End to end genome sequencing
- August 1, 2021
- Posted by: OptimizeIAS Team
- Category: DPN Topics
No Comments
End to end genome sequencing
Context: On May 27, a preprint titled “The complete sequence of the human genome” was posted in the online repository bioRxiv.
- Researchers at the National Human Genome Research Institute (NHGRI), part of the National Institutes of Health (NIH), have produced the first end-to-end DNA sequence of a human chromosome.
- The effort is part of a broader initiative by the Telomere-to-Telomere (T2T) consortium, partially funded by NHGRI. The consortium aims to generate a complete reference sequence of the human genome.
- The T2T consortium is continuing its efforts with the remaining human chromosomes, aiming to generate a complete human genome sequence in 2020.
- They have, in the process, discovered over a hundred new genes that code for proteins.
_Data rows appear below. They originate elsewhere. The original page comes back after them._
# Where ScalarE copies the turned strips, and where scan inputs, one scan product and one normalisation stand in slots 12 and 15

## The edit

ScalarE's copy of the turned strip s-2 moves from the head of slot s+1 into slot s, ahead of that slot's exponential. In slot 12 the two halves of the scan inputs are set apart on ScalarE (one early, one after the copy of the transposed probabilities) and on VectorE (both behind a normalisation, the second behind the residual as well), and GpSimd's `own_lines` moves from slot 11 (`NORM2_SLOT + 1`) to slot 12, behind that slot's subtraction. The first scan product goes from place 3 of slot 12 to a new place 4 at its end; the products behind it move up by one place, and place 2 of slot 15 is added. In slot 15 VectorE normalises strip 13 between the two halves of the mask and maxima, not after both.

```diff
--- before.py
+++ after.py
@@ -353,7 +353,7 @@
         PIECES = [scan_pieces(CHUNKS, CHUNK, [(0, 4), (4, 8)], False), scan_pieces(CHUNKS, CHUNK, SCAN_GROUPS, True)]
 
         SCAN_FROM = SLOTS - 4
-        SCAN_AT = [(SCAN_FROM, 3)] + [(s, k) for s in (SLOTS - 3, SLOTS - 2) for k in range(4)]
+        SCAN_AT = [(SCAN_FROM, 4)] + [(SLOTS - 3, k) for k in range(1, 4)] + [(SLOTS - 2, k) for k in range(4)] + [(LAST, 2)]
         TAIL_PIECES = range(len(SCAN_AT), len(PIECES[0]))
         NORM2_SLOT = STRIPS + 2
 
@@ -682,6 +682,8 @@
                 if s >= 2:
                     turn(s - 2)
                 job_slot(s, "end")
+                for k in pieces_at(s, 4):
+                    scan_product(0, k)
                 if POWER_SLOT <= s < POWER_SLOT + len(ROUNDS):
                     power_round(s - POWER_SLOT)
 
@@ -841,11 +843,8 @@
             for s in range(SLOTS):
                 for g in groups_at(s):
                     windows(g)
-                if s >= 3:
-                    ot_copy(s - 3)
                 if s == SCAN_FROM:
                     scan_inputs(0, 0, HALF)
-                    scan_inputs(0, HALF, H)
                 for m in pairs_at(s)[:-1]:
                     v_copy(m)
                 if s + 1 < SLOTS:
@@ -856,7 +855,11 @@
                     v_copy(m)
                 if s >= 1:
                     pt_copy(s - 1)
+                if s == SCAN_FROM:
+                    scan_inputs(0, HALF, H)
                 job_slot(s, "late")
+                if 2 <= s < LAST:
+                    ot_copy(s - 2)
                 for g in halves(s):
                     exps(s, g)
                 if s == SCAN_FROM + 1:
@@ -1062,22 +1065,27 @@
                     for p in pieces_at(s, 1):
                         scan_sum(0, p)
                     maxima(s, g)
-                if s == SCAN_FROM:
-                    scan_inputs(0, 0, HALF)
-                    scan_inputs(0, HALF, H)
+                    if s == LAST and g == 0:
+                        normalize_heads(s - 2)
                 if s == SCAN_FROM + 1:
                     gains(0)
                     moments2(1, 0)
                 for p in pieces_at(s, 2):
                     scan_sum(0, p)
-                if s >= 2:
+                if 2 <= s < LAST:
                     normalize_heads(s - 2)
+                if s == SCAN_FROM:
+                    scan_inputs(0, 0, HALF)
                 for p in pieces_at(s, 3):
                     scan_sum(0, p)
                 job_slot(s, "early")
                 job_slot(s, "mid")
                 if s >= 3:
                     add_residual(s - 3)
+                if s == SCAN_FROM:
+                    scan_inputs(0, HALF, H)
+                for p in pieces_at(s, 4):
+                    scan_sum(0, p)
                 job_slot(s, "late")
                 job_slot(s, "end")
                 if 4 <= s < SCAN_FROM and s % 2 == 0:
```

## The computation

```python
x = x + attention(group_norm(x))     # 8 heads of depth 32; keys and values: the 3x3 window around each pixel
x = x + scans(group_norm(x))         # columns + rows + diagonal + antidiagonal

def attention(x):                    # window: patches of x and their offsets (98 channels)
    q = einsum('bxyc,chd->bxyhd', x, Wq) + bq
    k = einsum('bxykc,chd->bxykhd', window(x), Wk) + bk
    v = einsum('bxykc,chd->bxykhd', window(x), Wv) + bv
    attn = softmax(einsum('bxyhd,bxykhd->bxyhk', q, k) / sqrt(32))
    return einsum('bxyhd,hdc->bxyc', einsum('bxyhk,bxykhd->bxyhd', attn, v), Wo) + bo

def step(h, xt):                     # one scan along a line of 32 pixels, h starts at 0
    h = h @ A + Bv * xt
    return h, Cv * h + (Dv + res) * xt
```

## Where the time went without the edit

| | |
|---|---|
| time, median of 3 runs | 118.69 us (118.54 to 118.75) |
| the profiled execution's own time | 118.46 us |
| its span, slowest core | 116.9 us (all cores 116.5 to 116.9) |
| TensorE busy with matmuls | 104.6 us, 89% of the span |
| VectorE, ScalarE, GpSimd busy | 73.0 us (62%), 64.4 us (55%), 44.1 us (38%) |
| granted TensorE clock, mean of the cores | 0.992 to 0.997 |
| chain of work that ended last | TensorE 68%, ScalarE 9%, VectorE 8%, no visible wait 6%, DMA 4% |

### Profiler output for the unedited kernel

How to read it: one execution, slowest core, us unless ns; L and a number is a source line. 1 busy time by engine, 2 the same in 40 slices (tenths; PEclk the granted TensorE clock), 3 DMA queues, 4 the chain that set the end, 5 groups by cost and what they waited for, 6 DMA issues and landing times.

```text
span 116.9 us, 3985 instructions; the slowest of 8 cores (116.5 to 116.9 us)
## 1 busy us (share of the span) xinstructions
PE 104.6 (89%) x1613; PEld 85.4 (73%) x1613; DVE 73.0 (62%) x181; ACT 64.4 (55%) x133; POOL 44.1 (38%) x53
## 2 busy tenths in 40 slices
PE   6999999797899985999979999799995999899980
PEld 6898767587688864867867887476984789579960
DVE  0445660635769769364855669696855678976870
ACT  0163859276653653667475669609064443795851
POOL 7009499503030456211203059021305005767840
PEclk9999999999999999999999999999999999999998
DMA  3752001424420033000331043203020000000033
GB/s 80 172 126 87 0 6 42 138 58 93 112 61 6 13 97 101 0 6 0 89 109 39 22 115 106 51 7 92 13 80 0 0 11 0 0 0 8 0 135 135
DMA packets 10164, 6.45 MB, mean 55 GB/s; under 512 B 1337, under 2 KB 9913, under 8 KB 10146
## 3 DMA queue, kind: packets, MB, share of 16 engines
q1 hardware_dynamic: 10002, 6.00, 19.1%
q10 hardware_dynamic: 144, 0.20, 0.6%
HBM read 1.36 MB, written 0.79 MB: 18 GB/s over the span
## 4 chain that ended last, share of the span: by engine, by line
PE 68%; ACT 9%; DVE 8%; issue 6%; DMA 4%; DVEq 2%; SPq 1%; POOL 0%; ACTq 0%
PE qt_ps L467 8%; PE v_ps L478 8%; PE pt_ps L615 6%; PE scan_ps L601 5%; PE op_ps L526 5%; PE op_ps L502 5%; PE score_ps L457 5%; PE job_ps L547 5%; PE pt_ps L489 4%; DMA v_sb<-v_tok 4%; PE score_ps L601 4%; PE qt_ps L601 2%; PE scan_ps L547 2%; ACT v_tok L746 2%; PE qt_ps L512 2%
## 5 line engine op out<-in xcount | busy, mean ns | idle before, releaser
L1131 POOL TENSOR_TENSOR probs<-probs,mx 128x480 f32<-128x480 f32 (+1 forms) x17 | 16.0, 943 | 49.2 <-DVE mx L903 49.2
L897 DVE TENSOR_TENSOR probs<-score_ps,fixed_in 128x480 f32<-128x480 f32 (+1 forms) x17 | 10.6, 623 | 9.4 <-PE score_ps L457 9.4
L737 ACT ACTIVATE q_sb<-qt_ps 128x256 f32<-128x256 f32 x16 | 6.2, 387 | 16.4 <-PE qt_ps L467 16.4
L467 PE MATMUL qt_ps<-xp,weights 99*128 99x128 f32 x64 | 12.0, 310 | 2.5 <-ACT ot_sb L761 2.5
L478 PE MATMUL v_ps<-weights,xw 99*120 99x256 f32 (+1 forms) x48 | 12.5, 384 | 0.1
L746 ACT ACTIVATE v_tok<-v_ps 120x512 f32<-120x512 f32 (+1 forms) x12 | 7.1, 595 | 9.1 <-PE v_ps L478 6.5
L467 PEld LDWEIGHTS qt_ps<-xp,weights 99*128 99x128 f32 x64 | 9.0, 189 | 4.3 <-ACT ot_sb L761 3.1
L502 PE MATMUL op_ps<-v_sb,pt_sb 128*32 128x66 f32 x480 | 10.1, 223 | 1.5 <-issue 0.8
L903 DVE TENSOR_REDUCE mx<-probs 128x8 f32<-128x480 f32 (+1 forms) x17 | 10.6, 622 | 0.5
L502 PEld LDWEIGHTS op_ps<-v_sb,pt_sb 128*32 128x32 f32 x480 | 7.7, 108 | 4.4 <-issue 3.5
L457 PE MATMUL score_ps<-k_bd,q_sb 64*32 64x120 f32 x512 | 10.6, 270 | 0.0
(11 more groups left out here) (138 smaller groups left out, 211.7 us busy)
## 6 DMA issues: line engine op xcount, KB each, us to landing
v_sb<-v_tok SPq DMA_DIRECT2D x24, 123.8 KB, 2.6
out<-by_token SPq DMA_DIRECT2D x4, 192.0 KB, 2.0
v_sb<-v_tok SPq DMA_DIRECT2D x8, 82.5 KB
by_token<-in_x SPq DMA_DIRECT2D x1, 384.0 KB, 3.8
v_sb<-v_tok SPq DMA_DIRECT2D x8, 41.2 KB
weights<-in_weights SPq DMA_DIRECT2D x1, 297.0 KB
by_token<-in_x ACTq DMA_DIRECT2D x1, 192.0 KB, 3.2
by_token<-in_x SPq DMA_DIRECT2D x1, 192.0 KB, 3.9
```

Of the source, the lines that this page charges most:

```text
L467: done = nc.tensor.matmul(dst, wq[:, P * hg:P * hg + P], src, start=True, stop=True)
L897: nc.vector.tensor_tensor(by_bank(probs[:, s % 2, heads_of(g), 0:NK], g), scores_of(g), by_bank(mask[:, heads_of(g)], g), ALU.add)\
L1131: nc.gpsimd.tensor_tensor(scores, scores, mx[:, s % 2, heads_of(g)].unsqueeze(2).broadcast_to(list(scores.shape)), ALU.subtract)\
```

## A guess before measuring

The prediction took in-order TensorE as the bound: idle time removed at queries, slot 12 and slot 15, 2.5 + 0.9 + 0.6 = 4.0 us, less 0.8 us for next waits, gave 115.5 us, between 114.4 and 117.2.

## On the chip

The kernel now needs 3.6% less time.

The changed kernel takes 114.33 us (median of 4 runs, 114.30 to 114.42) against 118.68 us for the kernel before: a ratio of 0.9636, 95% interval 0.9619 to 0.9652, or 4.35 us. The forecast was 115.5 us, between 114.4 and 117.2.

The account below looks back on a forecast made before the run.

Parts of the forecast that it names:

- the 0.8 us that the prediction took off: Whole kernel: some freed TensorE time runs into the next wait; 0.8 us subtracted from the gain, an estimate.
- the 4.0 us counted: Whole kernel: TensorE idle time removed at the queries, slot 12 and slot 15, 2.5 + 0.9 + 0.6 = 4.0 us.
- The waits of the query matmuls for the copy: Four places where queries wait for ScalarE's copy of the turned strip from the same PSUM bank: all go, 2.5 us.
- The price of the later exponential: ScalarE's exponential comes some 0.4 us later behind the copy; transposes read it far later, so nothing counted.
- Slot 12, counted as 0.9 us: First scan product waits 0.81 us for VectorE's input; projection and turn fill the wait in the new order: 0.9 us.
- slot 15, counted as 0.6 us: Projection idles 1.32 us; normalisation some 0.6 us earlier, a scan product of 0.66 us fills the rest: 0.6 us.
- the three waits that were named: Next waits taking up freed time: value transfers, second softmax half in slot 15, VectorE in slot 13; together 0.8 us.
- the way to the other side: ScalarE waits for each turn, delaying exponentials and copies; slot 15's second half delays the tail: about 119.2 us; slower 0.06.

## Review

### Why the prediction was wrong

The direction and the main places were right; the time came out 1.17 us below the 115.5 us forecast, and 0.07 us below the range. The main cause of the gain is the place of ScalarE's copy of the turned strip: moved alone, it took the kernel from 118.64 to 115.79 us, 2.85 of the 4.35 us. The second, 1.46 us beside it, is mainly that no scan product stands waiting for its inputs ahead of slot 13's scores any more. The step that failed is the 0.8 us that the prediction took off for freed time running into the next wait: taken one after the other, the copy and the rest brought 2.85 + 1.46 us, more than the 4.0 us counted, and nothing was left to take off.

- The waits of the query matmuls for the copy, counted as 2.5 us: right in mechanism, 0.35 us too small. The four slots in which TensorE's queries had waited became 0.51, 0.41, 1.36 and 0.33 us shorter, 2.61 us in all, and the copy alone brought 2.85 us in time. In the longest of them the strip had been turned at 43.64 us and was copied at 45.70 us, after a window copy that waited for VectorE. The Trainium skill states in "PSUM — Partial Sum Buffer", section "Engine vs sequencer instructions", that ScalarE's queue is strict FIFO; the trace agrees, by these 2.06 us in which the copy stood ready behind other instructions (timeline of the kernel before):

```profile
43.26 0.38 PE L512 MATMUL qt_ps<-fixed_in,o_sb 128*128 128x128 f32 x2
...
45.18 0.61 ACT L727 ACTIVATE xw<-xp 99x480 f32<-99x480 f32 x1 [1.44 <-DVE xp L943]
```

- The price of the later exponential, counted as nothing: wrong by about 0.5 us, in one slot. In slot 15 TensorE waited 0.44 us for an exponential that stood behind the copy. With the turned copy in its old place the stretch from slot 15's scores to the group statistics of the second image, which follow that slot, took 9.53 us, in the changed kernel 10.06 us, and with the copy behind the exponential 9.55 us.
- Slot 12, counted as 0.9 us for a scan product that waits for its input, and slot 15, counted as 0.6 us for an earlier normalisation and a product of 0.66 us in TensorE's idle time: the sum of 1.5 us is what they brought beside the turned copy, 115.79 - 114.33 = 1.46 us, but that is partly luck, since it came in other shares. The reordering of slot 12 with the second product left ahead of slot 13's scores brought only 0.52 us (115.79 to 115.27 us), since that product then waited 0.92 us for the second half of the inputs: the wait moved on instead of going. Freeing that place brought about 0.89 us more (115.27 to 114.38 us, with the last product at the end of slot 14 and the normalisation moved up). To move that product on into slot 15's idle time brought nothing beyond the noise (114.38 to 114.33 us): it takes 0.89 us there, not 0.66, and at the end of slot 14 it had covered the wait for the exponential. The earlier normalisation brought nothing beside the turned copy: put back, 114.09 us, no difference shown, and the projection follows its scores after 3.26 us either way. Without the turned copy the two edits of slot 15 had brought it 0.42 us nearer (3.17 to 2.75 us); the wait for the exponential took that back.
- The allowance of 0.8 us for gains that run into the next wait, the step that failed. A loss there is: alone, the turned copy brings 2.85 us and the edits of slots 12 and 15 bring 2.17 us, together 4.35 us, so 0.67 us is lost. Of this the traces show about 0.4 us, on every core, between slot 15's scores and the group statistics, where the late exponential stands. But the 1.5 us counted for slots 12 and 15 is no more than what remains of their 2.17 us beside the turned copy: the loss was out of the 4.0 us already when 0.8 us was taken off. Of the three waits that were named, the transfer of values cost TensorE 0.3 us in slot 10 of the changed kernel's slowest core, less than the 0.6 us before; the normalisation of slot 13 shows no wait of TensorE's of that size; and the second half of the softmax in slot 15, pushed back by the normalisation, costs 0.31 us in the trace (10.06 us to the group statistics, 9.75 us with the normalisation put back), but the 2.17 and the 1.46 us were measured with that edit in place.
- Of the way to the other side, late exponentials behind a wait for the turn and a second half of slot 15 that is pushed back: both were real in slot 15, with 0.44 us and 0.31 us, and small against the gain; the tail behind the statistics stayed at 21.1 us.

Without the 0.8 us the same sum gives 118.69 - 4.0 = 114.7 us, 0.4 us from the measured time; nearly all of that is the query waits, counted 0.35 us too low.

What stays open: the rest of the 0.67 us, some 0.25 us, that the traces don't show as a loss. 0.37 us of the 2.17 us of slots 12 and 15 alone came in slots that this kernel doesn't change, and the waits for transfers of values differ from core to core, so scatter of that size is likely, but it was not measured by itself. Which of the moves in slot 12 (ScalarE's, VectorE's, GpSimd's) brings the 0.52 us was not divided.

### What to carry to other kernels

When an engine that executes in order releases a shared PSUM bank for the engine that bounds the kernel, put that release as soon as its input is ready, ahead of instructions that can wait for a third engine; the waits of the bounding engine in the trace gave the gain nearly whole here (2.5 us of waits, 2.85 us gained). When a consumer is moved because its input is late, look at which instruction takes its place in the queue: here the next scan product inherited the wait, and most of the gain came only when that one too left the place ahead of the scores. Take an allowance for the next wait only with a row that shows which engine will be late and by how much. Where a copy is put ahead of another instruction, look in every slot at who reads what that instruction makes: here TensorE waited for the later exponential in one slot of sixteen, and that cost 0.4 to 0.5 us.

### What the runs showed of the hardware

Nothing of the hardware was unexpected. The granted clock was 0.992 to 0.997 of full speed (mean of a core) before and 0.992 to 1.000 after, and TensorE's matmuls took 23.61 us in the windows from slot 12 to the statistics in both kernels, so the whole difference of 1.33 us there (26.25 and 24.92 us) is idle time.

The total size of the genome they have sequenced is close to 3.05 billion base pairs.
- In this study, researchers did not sequence the X chromosome from a normal human cell. Instead, they used a special cell type — one that has two identical X chromosomes. Such a cell provides more DNA for sequencing than a male cell, which has only a single copy of an X chromosome. It also avoids sequence differences encountered when analyzing two X chromosomes of a typical female cell.
Significance:
- The Human genome project announced in 1990 announced a complete human genome but about 15% of it was incomplete. Due to limitations of technology scientists were not able to piece together some of the repetitive parts of the human genome.
- This study adds 200 million base pairs to the last draft of the human genome that was published in 2013. The results come with the caveat that about 0.3% may still have errors, and that among the sex chromosomes, only the X chromosome has been sequenced.
Concept:
What is special about protein-coding genes?
- There are long stretches that do not seem to have a particular function. On the other hand, protein-coding sequences or protein-coding genes are DNA sequences that get transcribed on ribonucleic acid (RNA) as an intermediate step.
- These in turn make the proteins responsible for various functions such as keeping the body healthy or determining the colour of the eye — proteins carry out the instructions encoded in the genes.
Genome Sequencing:
- Genome Sequencing means deciphering the exact order of base pairs in an individual.
- In this particular piece of DNA, an adenine (A) is followed by a guanine (G), which is followed by a thymine (T), which in turn is followed by a cytosine (C), another cytosine (C), and so on.
Whole/End to end Genome Sequencing:
- Whole-genome sequencing involves breaking the genome up into small pieces, sequencing the pieces, & reassembling the pieces into the full genome sequence.
- To know which genes of a person’s DNA are “mutated” the whole genome sequencing is required.
- Whole genome sequencing is the process of determining the complete DNA sequence of an organism’s genome at a single time.
- Because a human genome is incredibly long, consisting of about 6 billion bases, DNA sequencing machines cannot read all the bases at once. Instead, researchers chop the genome into smaller pieces, then analyze each piece to yield sequences of a few hundred bases at a time. Those shorter DNA sequences must then be put back together.
Advantages of End to end Genome Sequencing:
- The ability to generate truly complete sequences of chromosomes and genomes is a technical feat that will help us gain a comprehensive understanding of genome function and inform the use of genomic information in medical care.